Patients using metformin to control blood glucose were initially given 850 mg per day; the daffy dosage was titrated to a maximum of 2,550 mg. The dosage was reduced if nausea or diarrhea developed. If marked hyperglycemia developed during metformin therapy, glibenclamide was added; if the hyperglycemia persisted, treatment was changed to insulin. Episodes of hypoglycemia were recorded by patients throughout the study. Patients were seen every month for the first three months of treatment, then at least every three months thereafter, depending on the clinical situation. The median duration of follow-up was 10 years. Study end points included mortality related to diabetes and multiple markers of morbidity, such as retinopathy, nephropathy, peripheral vascular disease, amputation, stroke and cardiovascular disease.

Patients who received metformin had a 32 percent lower risk of developing any of the diabetes-related end points compared with patients using diet therapy alone. The patients using metformin also experienced a 42 percent reduction in death related to diabetes and a 36 percent reduction in all causes of mortality. When compared with patients receiving the other treatments, patients taking metformin showed significant reductions in any diabetes-related end point, all-cause mortality and stroke.

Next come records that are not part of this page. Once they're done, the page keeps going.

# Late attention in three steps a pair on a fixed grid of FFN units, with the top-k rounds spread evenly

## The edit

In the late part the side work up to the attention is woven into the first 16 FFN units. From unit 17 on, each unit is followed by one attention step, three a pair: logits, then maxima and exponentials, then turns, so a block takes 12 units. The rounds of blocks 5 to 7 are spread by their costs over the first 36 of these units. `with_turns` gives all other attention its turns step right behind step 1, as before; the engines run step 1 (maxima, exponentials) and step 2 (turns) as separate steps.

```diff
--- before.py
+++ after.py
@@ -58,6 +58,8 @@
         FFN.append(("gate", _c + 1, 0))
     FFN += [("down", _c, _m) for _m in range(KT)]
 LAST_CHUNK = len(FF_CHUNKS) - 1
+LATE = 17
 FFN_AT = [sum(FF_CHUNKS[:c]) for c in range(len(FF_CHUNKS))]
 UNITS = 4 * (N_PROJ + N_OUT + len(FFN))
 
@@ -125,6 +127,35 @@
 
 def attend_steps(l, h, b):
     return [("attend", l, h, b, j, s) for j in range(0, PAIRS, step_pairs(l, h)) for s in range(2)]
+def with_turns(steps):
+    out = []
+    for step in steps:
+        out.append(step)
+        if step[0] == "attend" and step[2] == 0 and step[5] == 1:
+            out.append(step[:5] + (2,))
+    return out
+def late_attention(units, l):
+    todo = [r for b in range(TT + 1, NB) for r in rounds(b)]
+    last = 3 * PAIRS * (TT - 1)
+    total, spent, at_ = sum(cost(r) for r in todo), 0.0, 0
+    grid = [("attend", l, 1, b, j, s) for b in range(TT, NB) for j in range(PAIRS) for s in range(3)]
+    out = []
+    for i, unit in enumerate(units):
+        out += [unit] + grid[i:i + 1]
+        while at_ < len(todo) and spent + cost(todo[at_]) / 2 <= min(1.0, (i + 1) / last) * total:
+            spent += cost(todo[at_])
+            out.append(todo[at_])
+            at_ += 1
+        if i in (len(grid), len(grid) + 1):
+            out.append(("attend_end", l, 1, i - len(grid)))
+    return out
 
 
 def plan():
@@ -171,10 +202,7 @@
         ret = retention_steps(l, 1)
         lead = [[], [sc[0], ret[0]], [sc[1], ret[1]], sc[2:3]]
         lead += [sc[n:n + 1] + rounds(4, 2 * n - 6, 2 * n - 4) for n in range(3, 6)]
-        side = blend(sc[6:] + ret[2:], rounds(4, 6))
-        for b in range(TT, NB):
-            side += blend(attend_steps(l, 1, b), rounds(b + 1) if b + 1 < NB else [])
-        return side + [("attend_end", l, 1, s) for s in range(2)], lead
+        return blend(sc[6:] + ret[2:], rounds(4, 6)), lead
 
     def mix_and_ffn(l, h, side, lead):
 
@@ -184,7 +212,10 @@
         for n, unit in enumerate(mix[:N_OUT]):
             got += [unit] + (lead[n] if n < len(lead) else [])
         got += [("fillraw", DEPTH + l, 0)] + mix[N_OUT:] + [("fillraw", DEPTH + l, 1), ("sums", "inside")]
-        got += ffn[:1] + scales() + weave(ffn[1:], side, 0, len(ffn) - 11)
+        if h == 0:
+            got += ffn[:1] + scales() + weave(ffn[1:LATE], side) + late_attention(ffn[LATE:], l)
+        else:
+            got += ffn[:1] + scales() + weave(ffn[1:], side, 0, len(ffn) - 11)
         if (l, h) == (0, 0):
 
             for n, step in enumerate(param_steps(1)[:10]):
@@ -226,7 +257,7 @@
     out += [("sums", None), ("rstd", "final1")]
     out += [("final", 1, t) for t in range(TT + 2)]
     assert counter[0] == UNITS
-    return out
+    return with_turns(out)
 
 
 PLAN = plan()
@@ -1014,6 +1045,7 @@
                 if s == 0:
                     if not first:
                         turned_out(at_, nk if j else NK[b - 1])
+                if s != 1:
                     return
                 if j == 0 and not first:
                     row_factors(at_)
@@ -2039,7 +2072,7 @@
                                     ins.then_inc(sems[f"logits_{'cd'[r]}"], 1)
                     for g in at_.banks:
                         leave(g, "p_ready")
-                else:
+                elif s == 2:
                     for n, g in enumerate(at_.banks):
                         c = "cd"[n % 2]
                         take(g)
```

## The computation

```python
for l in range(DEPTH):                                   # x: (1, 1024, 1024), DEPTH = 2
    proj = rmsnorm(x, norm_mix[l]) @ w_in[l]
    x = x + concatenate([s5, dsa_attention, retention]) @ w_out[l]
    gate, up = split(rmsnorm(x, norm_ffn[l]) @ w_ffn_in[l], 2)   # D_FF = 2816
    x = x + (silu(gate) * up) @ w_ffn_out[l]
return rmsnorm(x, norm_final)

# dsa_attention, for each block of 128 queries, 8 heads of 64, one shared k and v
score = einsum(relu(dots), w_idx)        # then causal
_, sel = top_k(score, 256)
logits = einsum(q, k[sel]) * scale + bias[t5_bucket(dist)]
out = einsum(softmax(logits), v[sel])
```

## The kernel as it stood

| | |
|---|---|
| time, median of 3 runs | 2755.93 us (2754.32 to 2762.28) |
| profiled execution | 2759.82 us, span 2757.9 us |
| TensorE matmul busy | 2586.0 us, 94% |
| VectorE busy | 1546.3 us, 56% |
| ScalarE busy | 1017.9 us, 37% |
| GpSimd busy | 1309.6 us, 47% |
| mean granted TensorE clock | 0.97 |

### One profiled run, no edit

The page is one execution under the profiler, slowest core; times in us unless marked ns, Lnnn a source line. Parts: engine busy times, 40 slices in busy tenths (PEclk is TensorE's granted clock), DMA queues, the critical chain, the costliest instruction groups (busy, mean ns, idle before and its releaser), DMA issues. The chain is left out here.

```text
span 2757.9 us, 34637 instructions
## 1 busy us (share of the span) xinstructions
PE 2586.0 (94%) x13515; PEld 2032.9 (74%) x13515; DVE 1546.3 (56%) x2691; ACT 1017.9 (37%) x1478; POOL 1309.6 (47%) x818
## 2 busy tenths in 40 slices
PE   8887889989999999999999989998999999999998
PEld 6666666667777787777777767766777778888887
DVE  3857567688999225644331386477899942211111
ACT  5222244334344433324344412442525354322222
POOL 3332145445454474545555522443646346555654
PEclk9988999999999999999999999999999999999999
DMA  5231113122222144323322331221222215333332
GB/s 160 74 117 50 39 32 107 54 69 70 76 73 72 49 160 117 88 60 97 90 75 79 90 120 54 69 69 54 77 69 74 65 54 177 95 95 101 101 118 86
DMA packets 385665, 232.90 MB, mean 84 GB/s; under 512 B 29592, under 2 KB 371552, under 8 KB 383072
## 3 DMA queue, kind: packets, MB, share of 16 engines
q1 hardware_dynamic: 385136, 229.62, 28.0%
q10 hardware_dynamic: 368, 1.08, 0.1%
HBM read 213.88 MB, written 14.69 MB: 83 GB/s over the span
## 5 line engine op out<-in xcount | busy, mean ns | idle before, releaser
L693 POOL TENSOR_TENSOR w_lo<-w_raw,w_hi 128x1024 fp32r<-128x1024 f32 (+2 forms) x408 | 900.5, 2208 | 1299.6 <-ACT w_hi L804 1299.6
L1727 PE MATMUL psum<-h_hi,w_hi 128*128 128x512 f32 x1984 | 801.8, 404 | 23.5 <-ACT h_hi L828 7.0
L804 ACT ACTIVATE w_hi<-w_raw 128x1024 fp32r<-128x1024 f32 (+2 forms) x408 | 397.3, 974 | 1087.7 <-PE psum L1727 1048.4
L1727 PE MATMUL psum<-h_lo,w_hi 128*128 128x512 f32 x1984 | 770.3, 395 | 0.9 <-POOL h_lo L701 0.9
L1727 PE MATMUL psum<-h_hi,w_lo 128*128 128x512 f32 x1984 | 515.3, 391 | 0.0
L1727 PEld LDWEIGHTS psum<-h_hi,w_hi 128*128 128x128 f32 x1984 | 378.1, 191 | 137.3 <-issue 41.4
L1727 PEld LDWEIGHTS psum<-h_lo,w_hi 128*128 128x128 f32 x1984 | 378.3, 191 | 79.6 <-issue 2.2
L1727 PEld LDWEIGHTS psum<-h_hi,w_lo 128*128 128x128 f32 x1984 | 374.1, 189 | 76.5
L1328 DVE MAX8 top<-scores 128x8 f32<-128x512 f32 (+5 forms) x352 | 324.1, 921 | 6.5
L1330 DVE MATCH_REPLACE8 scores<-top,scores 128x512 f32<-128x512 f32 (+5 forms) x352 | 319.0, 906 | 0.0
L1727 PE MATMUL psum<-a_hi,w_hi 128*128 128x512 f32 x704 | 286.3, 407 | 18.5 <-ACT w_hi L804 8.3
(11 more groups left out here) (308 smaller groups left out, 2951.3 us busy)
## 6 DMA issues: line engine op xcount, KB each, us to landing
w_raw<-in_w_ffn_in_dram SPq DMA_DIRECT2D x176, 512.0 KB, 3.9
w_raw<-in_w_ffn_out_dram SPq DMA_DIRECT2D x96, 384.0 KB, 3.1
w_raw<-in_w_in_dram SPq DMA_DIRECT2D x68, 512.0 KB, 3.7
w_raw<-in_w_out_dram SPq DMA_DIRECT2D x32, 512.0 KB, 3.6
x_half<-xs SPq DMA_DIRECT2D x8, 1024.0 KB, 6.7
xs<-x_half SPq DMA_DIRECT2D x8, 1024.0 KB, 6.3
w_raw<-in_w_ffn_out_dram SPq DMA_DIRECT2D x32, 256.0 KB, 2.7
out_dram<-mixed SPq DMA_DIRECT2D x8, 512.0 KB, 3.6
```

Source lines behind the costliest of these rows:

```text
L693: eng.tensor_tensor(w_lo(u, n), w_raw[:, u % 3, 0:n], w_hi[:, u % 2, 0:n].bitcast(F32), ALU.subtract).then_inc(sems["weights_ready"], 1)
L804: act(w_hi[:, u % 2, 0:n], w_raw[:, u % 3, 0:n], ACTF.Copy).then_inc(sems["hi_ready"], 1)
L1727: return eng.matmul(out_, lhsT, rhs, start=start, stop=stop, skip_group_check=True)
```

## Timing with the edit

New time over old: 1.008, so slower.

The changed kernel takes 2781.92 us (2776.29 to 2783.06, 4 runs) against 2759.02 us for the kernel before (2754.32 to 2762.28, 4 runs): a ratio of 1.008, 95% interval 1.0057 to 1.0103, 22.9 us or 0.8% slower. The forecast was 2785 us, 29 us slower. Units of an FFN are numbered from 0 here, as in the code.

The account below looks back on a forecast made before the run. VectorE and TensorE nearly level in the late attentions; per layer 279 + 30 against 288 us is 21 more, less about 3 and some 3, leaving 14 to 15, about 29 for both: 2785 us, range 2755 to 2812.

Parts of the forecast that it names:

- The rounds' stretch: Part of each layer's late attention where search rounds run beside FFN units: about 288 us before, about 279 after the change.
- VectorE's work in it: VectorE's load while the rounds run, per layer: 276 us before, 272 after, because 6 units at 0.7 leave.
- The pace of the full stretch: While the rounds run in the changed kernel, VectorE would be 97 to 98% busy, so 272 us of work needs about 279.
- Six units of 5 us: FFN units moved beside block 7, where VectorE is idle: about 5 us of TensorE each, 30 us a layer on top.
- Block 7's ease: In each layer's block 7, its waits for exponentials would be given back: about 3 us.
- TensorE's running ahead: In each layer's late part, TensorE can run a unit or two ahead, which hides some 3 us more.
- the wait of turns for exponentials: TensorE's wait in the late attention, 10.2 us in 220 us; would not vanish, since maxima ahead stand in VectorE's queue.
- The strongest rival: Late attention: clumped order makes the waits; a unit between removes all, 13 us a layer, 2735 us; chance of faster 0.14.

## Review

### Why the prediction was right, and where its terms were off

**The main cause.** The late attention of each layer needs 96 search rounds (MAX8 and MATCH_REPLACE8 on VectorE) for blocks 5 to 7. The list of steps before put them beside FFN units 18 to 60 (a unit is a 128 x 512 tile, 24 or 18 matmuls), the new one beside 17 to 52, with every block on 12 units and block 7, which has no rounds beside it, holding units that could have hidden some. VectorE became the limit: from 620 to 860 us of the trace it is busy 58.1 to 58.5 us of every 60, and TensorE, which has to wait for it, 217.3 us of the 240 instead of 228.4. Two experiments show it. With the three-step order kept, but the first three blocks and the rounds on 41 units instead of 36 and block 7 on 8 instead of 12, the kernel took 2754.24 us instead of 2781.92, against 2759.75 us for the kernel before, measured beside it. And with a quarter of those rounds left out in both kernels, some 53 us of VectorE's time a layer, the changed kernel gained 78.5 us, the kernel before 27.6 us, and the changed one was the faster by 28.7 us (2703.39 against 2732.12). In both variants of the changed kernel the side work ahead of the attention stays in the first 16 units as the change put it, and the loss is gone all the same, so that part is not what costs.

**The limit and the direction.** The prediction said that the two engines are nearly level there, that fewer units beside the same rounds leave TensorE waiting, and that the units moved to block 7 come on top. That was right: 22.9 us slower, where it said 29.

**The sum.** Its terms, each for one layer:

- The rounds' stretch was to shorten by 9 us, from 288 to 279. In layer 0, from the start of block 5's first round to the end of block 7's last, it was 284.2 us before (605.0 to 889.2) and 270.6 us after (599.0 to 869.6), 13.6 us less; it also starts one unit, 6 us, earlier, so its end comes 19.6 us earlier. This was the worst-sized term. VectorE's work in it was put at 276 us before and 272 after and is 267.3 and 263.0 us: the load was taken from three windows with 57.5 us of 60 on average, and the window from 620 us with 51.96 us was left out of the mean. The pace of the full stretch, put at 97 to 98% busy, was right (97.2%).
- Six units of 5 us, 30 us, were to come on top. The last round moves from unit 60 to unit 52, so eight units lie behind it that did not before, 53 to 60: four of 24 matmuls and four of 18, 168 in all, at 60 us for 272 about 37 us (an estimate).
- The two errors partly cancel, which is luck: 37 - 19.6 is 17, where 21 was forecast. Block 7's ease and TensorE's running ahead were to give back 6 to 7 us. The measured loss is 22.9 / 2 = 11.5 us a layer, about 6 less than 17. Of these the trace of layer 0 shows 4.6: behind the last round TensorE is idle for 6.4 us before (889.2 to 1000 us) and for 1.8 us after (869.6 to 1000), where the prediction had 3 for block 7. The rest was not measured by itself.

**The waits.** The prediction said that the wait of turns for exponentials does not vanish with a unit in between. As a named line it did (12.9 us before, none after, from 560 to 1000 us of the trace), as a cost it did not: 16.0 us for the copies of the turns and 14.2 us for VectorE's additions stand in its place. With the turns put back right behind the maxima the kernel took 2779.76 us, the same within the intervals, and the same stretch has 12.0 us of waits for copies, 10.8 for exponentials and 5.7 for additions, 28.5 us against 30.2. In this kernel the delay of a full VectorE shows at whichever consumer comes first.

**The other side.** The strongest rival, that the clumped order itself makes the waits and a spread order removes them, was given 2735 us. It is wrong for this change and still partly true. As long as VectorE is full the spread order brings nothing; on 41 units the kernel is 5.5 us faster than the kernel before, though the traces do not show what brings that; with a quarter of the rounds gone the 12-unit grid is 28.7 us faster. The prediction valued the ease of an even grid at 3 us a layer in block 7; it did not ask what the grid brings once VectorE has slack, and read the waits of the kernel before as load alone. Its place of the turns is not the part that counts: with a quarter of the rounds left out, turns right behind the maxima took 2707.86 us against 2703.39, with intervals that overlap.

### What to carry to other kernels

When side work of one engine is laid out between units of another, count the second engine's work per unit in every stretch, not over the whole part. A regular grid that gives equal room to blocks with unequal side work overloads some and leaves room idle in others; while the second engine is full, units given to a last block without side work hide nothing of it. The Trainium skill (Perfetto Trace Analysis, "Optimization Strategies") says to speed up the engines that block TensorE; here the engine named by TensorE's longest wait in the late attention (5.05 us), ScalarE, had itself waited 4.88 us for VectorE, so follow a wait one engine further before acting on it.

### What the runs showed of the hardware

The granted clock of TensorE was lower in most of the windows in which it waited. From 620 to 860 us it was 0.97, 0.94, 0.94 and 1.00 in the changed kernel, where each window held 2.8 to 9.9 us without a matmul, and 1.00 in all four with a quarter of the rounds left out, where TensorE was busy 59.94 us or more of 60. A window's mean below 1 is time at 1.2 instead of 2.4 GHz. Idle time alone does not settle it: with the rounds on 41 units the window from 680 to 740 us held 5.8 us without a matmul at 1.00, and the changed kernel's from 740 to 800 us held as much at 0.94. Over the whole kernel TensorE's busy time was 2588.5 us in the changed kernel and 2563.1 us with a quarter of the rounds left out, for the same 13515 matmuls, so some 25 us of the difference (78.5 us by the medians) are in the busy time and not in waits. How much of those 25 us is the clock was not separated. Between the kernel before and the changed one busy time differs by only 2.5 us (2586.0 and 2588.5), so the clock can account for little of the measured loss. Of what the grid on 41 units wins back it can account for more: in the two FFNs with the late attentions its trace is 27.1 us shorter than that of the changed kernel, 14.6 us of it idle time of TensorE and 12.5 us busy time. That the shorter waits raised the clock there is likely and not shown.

During the 10-year follow-up period, similar slight gains in body weight occurred in patients treated by diet and in patients receiving metformin; however, these gains were less than the increase in body weight that occurred in patients treated with sulfonylureas or insulin. In the group taking metformin, 8.3 percent of patients reported any episodes of hypoglycemia, and 0.6 percent experienced major episodes of hypoglycemia. The corresponding figures for patients in other treatment groups were: 7.9 percent/0.7 percent for diet therapy, 15.2 percent/1.2 percent for chlorpropamide, 20.5 percent/1.0 percent for glibenclamide and 25.5 percent/2.0 percent for insulin therapy. No deaths from lactic acidosis were reported during the study period.

The authors conclude that metformin therapy provided risk reduction in key end points for overweight patients with type 2 diabetes and was associated with less weight gain and fewer episodes of hypoglycemia than treatment with insulin or sulfonylureas. They advocate metformin as first-line pharmacologic therapy for overweight patients with type 2 diabetes.


UK Prospective Diabetes Study (UKPDS) Group. Effect of intensive blood-glucose control with metformin on complications in overweight patients with type 2 diabetes (UKPDS 34). Lancet September 12, 1998;352:854-65.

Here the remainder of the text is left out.